Y Combinator: New Start-ups Borrow Proven Business Models
BY Maeghan Ouimet
The Silicon Valley incubator debuted its biggest and most selective class to date. The unofficial theme: Pick a successful business model and improve it.
Silicon Valley incubator Y Combinator debuted its 15th class of start-ups Tuesday at the California History Museum in Mountain View, California. Calling it "the best class yet," founder Paul Graham noted that it was the largest to date (75 companies) and also the most selective. But the most original? Not quite. If there was one theme in this summer's class, it was this: Find a great business model and improve on it.
Here are five start-ups that took the stage Tuesday with business models you might recognize:
Founder Jonathan Tang comes from a family that has rooted itself in the textile and garment industry over multiple generations. As a result, Tang has direct access to fabrics at lower prices than even the large department stores. And those department stores have another disadvantage for customers: They offer a skewed sizing curve, he says. So a medium here isn’t always a medium there. Tang thinks he can do better.
Like Warby Parker does with glasses, Vastrm will send you a number of shirt options, get your sizing information and fabric preferences, and save your size for later orders. Why is this better than Warby Parker? “Well, not everyone wears glasses,” Tang says, “Everyone wears a shirt.”
Funders Club may emerge as one of darlings of this class, probably because the idea speaks directly to a room of investors.
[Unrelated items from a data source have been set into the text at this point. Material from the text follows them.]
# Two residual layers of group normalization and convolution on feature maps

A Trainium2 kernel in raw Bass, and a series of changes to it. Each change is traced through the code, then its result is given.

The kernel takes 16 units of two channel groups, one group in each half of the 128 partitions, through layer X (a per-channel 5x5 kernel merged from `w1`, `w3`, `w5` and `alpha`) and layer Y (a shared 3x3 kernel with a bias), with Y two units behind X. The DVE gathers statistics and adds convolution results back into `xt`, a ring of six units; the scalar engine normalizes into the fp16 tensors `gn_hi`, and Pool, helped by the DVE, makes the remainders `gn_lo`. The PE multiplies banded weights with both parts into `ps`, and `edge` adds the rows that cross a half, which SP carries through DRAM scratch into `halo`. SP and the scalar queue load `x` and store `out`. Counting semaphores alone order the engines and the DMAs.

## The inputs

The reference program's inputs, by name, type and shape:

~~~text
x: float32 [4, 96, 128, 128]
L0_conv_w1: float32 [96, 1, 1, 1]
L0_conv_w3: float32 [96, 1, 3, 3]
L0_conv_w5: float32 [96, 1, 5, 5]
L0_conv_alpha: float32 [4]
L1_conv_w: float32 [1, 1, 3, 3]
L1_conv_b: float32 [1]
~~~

Just as eTrade provides online trading of public companies, Funders Club intends to provide investors with a platform upon which they can actually invest in private companies, rather than pledge money for perks as on Kickstarter. According to the company, 90% of start-up value is created in private markets--and that's what makes this eTrade look-alike better. In just 25 days, the Club has processed $1.3 million in accredited investments.
Founder Apoorva Mehta will be the first to tell you that there have been some "spectacular failures" in the online grocery shopping space. Yet, where companies like Webvan failed during the dot-com bust, Mehta believes Instacart will succeed. The company aims to be the connection between customers and merchants, providing real-time inventory to side-step supply and demand issues, just the way Uber does for car service. Now, you can order cereal or snacks for the office with the click of a button.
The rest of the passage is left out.